According to a new RAND report, prices paid to hospitals during 2022 by employers and private insurers averaged 254 percent of what Medicare would have paid. The RAND research organization stated in a Press release on May 13 that there is a wide variation in prices between states. RAND concluded that while some states had relative prices below 200 percent of Medicare, other states had relative prices above 300 percent of Medicare.
The study found that in 2022, relative prices for inpatient hospital services averaged 255 percent of Medicare prices, outpatient hospital services averaged 289 percent, and associated professional services averaged 188 percent of Medicare prices. what Medicare would have paid.
“Hospitals account for the majority of healthcare spending in the United States, so this report also provides valuable information that can help policymakers interested in curbing healthcare costs,” he said in a statement. Rand Health Care Director Peter S. Hussey.
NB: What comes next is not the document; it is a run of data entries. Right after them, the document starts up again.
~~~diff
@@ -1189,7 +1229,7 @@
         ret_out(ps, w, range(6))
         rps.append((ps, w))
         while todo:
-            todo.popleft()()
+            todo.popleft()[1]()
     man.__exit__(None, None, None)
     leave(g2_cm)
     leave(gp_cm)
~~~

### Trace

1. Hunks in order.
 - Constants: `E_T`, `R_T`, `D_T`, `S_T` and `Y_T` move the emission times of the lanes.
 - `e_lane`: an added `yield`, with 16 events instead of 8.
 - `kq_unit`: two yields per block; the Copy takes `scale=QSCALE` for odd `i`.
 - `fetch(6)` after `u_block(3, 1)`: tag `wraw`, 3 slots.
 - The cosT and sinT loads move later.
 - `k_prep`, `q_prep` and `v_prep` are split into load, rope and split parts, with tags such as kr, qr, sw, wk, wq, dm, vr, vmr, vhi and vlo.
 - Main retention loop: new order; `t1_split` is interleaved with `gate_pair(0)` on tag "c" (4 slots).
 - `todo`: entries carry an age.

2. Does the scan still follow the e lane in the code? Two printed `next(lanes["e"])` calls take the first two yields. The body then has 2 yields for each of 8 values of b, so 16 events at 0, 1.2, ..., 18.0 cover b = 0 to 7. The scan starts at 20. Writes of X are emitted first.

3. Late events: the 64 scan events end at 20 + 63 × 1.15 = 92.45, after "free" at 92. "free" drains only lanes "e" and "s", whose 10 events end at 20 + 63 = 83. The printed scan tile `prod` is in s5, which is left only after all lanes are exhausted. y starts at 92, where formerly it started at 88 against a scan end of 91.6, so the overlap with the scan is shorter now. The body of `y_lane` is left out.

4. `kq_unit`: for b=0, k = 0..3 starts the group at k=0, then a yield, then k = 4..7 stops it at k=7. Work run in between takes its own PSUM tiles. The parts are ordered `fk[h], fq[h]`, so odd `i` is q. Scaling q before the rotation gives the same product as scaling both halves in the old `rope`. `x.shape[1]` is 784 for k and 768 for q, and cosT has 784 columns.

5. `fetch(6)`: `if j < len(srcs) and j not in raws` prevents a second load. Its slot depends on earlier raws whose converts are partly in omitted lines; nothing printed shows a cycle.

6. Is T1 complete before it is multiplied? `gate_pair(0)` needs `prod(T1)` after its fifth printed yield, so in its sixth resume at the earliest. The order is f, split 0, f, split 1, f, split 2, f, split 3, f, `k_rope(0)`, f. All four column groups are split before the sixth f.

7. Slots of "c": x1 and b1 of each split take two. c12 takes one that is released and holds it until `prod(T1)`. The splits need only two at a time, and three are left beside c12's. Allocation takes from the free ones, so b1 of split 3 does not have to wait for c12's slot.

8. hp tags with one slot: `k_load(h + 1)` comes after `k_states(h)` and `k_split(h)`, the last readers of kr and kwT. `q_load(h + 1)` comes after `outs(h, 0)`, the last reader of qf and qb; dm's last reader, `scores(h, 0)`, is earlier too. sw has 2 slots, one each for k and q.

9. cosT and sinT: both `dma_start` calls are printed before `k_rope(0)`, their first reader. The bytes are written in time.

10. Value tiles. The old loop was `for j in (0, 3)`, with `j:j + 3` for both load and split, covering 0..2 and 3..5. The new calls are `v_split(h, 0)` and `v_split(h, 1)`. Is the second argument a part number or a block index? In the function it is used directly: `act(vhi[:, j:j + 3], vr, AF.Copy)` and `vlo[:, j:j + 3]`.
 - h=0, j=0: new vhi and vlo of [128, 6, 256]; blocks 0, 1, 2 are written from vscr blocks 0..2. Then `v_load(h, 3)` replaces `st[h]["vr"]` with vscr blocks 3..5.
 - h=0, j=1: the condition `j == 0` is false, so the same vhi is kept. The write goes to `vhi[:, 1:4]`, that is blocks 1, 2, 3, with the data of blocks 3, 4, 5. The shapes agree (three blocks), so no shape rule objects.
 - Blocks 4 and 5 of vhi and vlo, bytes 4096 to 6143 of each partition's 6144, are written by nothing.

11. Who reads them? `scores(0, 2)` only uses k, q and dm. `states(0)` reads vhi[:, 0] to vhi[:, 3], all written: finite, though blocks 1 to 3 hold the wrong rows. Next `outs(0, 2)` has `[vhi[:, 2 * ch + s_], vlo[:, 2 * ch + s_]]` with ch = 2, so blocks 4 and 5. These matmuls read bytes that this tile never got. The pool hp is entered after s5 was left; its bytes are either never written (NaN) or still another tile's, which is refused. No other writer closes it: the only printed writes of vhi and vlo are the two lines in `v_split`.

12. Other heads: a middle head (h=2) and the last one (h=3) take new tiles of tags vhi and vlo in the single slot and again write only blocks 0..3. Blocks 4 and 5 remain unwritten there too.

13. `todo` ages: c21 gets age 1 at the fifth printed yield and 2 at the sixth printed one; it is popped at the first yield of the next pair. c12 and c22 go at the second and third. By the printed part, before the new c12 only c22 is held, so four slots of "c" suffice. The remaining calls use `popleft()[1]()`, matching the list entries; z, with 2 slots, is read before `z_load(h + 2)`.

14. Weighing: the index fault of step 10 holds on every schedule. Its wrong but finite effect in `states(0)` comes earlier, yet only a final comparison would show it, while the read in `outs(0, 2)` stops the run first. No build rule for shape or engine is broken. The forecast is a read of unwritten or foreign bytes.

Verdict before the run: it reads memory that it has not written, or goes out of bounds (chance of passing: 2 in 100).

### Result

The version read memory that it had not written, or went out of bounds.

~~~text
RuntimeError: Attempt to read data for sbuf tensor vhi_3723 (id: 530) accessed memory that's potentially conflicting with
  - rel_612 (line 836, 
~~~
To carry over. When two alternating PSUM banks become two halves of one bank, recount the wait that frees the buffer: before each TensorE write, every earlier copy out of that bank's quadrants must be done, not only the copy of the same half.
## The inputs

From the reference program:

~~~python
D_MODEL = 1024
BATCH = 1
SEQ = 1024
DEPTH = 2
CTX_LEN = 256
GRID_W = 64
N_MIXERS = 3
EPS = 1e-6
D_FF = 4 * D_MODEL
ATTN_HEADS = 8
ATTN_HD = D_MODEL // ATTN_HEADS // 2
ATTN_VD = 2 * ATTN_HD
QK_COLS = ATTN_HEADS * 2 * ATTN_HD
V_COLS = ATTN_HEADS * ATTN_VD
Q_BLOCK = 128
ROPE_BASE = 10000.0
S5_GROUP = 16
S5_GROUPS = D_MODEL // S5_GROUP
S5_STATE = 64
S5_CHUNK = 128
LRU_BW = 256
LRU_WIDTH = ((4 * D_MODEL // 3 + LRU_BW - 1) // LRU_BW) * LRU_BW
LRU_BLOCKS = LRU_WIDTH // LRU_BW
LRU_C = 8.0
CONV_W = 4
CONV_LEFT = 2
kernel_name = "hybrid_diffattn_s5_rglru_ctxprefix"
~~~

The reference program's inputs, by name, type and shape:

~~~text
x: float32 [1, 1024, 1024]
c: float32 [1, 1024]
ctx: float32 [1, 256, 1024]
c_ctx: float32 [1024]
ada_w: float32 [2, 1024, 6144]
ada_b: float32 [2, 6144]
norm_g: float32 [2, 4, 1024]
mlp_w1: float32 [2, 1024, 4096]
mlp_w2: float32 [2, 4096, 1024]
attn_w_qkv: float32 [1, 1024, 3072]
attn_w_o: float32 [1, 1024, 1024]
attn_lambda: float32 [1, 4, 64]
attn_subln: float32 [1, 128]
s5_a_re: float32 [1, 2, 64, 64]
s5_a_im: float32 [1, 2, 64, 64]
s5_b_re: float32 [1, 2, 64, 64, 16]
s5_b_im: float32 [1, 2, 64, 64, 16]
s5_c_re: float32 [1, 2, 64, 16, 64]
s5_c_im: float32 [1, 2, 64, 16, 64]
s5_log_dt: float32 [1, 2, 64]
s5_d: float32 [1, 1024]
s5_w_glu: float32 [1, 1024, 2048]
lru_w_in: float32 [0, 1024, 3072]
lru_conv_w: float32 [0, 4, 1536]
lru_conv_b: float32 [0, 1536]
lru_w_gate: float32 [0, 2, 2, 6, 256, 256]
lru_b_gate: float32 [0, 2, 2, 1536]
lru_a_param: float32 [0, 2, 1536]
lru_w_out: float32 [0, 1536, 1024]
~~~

He American Hospital Association (AHA) disputed the conclusions of the RAND report. On May 13 Press releaseThe group’s vice president for public policy, Molly Smith, said: “In what is becoming an all-too-familiar pattern, the RAND Corporation’s latest hospital pricing report overstates and underwhelms. Their analysis…still represents less than 2 percent of total hospital spending.”
Smith said RAND makes an “apples-to-oranges comparison.” “In addition to the current error of relying on a self-selected data sample, their analysis is suspiciously silent on the hidden influence of commercial insurers on increasing health care costs for patients,” Smith said.
RAND reminded readers: “Spending on hospital services accounted for 42 percent of total U.S. personal health care spending for privately insured people in 2022.”